Okulaja: Ich habe davon noch nichts gehört, daher kann ich nicht dazu sagen. Ich weiß nur, dass Dennis sehr gerne für die Nationalmannschaft spielen möchte und sich bereits darauf freut.
SPOX: Sollte das DBB-Team die Wild Card nicht erhalten, nimmt es im nächsten Sommer an der Qualifikation zur EM 2015 teil. Auf jeden Fall wird Schröders enger Freund Daniel Theis, den Sie ebenfalls betreuen, in der Nationalmannschaft eine wichtige Rolle einnehmen. Wie geht es dem Ulmer nach der langen Pause?
Okulaja: Er musste nach der letzten Saison vier Monate kürzertreten und die Schulter komplett schonen, was vor allem einem Spieler wie Daniel besonders schwer fällt, der sehr von der Kraft und der Athletik lebt. Mittlerweile ist er aber in der Saison voll angekommen, was die 20 Punkte, 8 Rebounds und 4 Blocks im Eurocup gegen Cantu beweisen. Jetzt geht es darum, sich zu stabilisieren und weiter konstant zu performen.
SPOX: Wie sieht Theis' Vertragsstatus aus?
Okulaja: 2012 unterschrieb er in Ulm einen 2+1-Vertrag, so dass er nach dieser Saison beiderseitig kündbar ist. Wir werden uns zeitnah zusammensetzen und überlegen, wie der nächste Schritt aussehen soll.

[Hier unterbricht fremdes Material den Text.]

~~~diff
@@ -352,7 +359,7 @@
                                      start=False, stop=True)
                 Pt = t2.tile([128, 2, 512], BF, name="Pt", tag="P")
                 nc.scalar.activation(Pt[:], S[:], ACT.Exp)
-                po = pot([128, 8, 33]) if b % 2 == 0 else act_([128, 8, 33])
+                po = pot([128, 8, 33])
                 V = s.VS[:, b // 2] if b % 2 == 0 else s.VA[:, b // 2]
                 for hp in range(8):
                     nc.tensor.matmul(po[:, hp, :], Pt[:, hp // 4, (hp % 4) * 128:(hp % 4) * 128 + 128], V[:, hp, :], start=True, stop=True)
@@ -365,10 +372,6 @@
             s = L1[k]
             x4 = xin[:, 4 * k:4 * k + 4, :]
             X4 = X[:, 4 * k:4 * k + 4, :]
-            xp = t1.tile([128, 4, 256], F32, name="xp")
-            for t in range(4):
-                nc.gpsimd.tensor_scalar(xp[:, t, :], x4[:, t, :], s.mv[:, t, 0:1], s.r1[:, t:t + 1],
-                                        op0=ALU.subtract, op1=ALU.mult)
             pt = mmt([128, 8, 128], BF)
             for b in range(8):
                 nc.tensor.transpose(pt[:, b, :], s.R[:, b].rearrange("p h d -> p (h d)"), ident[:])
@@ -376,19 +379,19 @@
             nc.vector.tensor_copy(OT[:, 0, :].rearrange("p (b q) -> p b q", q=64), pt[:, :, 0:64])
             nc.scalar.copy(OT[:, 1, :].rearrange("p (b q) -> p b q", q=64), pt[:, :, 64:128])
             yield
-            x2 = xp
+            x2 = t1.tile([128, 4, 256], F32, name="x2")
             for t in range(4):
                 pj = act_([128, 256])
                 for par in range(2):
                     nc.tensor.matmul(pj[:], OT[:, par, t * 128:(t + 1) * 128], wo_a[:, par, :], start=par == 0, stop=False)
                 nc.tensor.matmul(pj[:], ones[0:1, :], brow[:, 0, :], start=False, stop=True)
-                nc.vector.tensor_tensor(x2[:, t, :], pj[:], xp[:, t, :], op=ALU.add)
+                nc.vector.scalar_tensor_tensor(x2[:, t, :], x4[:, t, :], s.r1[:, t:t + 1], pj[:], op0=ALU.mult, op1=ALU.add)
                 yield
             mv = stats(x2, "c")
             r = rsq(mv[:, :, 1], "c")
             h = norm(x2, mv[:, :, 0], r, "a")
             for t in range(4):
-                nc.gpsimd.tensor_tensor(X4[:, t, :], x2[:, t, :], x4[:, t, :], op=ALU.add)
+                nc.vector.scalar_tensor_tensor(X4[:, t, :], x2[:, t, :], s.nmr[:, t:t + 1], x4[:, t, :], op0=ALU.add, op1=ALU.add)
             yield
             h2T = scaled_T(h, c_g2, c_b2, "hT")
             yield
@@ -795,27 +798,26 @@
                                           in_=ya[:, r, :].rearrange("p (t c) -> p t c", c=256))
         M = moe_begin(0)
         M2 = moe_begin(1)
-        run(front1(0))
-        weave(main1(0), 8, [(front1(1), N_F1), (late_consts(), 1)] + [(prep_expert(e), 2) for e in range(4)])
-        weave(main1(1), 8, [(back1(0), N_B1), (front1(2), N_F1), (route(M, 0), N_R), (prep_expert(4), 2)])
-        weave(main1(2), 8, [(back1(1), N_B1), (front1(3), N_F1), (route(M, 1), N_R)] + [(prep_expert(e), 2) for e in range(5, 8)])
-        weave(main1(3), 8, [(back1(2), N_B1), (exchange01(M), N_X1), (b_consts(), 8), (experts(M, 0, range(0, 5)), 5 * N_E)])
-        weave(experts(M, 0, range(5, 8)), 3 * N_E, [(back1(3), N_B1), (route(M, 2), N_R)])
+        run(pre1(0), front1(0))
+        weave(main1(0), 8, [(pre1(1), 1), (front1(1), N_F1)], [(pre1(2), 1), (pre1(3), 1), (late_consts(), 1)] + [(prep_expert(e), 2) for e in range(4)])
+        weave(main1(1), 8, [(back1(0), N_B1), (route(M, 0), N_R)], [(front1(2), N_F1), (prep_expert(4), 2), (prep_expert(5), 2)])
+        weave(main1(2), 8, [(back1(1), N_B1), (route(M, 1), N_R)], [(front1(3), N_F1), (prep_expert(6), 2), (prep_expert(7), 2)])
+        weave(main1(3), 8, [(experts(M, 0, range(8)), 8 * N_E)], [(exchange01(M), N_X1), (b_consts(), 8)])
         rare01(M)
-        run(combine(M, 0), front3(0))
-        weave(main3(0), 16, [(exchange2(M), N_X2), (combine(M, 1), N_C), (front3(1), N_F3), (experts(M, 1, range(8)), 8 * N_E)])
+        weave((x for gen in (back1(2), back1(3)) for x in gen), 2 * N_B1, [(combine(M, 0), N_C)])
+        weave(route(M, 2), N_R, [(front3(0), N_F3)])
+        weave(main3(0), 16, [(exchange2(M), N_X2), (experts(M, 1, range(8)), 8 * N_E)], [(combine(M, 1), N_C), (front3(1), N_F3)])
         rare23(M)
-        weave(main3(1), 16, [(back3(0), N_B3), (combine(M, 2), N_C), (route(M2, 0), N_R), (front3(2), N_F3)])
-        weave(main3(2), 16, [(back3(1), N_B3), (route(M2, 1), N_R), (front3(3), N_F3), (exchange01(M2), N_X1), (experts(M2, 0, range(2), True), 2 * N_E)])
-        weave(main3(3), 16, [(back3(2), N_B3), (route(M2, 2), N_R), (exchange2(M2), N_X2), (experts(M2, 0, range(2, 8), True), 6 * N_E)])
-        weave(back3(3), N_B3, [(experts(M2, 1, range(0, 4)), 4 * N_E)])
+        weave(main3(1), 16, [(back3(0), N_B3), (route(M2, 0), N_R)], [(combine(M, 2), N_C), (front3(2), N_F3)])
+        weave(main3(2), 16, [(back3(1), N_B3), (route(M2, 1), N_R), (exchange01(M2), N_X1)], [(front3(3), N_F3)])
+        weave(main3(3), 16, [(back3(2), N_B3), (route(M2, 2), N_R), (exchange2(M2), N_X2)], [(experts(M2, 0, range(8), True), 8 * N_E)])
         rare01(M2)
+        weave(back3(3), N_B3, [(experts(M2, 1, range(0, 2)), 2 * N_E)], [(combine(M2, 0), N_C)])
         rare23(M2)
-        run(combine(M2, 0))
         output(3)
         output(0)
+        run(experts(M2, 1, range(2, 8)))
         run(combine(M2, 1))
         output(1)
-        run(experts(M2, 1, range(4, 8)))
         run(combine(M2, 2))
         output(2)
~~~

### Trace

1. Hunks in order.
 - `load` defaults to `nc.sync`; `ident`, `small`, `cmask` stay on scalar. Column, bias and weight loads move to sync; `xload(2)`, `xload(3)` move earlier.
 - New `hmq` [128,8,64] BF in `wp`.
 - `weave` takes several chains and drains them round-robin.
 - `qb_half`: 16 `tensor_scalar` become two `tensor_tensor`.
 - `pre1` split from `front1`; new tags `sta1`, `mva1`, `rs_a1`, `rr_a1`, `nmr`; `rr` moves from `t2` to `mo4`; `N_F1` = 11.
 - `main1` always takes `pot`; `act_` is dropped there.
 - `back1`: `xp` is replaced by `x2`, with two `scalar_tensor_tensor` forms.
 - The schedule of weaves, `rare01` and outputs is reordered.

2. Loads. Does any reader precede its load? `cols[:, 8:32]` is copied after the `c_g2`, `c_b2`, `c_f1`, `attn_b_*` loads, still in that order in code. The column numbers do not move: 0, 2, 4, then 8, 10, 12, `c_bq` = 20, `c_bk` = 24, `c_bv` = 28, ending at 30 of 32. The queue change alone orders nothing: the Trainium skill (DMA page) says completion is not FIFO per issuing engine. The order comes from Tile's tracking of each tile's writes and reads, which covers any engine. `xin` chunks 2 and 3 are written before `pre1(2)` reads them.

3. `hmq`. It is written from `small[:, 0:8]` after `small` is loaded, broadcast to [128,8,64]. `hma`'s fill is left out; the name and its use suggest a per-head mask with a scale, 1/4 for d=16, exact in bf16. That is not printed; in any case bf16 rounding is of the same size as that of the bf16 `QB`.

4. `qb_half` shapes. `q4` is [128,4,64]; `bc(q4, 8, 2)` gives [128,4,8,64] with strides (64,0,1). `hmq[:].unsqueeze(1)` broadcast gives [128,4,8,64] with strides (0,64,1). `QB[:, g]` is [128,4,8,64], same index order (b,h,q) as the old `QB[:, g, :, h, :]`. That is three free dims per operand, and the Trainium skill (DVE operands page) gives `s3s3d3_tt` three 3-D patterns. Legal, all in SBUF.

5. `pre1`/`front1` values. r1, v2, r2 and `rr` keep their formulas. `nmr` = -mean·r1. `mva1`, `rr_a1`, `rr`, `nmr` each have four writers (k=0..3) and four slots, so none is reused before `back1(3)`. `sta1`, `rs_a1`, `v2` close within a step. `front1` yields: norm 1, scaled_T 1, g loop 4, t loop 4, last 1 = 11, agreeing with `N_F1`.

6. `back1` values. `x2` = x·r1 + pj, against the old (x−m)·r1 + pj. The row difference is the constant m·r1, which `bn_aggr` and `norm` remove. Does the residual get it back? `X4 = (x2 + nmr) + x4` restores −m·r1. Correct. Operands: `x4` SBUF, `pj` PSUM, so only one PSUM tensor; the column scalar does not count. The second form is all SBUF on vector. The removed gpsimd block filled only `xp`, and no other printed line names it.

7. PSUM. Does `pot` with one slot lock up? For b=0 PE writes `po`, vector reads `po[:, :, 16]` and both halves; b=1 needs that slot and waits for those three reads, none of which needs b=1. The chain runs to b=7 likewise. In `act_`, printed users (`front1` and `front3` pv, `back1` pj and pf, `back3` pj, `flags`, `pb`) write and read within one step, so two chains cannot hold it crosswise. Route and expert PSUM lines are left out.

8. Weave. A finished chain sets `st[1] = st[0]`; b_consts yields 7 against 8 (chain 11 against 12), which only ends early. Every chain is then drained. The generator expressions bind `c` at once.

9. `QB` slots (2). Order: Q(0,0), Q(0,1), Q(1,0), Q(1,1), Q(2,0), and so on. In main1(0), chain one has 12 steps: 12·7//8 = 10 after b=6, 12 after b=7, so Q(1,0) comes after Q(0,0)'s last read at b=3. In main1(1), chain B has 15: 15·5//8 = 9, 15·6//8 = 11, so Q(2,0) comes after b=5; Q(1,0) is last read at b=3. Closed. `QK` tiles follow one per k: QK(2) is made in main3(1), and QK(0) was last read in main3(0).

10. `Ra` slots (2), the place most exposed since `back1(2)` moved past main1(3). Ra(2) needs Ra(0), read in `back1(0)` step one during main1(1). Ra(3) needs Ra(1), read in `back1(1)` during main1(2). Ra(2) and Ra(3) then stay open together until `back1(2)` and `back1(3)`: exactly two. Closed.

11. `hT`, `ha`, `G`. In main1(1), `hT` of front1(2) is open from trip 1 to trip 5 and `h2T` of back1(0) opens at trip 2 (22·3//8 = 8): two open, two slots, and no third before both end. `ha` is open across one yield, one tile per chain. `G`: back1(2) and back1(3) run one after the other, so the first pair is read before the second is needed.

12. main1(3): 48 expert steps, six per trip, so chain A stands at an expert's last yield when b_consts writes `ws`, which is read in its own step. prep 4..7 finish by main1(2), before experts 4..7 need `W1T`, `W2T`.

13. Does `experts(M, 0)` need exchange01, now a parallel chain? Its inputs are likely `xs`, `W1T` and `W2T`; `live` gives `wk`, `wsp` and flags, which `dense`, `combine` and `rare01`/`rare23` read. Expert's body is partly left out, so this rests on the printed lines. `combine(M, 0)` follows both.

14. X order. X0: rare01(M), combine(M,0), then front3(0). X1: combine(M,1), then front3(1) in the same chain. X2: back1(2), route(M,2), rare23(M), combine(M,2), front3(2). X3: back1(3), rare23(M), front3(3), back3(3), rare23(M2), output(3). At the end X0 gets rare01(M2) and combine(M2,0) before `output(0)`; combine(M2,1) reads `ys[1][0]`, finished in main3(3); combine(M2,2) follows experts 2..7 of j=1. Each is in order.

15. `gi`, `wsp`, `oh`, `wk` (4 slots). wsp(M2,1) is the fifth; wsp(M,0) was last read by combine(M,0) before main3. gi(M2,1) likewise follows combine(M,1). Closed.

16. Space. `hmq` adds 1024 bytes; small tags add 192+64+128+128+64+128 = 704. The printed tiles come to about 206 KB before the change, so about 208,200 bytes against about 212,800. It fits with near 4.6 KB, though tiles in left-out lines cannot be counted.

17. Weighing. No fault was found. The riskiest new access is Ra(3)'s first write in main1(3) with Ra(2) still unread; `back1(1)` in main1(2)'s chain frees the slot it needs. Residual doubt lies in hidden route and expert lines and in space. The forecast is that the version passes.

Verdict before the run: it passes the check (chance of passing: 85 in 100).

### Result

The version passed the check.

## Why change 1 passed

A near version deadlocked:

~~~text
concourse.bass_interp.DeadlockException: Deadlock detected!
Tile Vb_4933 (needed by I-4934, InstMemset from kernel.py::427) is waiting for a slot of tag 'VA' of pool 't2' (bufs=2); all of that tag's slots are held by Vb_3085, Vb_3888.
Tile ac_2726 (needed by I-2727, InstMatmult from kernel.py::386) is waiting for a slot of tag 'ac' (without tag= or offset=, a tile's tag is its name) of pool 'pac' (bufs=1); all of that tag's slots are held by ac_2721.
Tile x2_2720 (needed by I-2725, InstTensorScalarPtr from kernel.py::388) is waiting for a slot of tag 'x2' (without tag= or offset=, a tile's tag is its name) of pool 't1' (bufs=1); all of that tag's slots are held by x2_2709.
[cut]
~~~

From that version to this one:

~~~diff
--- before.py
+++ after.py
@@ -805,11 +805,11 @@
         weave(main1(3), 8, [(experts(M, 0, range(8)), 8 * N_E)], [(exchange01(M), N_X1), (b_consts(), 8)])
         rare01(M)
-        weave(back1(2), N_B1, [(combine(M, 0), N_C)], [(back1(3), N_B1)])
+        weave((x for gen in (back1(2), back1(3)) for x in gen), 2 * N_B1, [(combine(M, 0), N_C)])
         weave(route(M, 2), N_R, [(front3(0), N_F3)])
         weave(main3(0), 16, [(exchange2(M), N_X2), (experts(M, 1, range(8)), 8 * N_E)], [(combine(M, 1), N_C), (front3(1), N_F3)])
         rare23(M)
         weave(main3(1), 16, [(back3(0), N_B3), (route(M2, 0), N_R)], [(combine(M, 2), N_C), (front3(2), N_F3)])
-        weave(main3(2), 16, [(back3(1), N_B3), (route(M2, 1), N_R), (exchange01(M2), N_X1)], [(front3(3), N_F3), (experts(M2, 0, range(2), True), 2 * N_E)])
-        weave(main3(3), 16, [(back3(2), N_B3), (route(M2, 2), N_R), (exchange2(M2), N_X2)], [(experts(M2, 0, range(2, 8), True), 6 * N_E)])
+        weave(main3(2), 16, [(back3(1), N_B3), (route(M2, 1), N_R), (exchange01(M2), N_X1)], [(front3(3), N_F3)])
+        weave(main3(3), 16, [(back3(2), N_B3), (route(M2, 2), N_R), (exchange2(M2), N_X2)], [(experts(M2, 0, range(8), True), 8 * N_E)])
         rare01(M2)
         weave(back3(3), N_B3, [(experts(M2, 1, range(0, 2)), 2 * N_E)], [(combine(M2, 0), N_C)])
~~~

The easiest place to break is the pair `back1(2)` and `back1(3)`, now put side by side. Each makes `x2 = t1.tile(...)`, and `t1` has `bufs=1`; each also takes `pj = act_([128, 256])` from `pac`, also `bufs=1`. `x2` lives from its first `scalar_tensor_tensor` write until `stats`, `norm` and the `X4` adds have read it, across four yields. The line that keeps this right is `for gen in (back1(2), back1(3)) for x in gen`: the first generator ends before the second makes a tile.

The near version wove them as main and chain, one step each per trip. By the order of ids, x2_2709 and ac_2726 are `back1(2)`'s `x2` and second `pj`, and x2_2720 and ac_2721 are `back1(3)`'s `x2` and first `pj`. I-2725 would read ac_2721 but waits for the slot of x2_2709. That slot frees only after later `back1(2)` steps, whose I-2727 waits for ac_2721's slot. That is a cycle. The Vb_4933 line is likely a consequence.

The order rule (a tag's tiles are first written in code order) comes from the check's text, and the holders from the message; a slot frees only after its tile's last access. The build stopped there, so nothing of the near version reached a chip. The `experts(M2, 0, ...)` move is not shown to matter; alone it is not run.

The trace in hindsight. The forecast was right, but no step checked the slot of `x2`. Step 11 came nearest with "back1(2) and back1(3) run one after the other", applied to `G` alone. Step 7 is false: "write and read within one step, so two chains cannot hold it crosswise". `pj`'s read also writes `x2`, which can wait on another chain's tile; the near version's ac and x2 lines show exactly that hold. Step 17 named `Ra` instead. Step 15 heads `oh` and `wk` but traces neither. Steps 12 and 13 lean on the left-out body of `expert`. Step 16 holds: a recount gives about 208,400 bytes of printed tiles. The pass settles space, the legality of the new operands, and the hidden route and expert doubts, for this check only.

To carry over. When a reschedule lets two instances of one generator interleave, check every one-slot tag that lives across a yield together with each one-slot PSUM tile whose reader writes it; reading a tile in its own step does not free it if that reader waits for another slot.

SPOX: Was ist mit der NBA?
Okulaja: Wir beließen Daniel 2013 im Draft und er wurde nicht gezogen, daher ist er mit dem Thema durch. Das heißt: Als Free Agent kann er von jedem Team, das ihn mag, angesprochen und eingeladen werden. Schauen wir mal.
SPOX: Nach Schröder und Theis entschied sich mit Niklas Kiel das nächste Toptalent dafür, von Ihnen repräsentiert zu werden. Wie gut wird der 16-jährige Paderborner?
Okulaja: In erster Linie ist Niklas ein super Typ. Man merkt von Woche zu Woche, wie er basketballerisch und vor allem menschlich wächst. Was mich beeindruckt ist sein Fleiß. Damit sich die gleichaltrigen SPOX-Leser vorstellen können, was Niklas mit 16 alles macht: Er geht zum Beispiel vor der ersten Unterrichtsstunde mehrmals die Woche freiwillig in die Turnsporthalle und nimmt um 6.30 Uhr früh alleine seine hundert Würfe.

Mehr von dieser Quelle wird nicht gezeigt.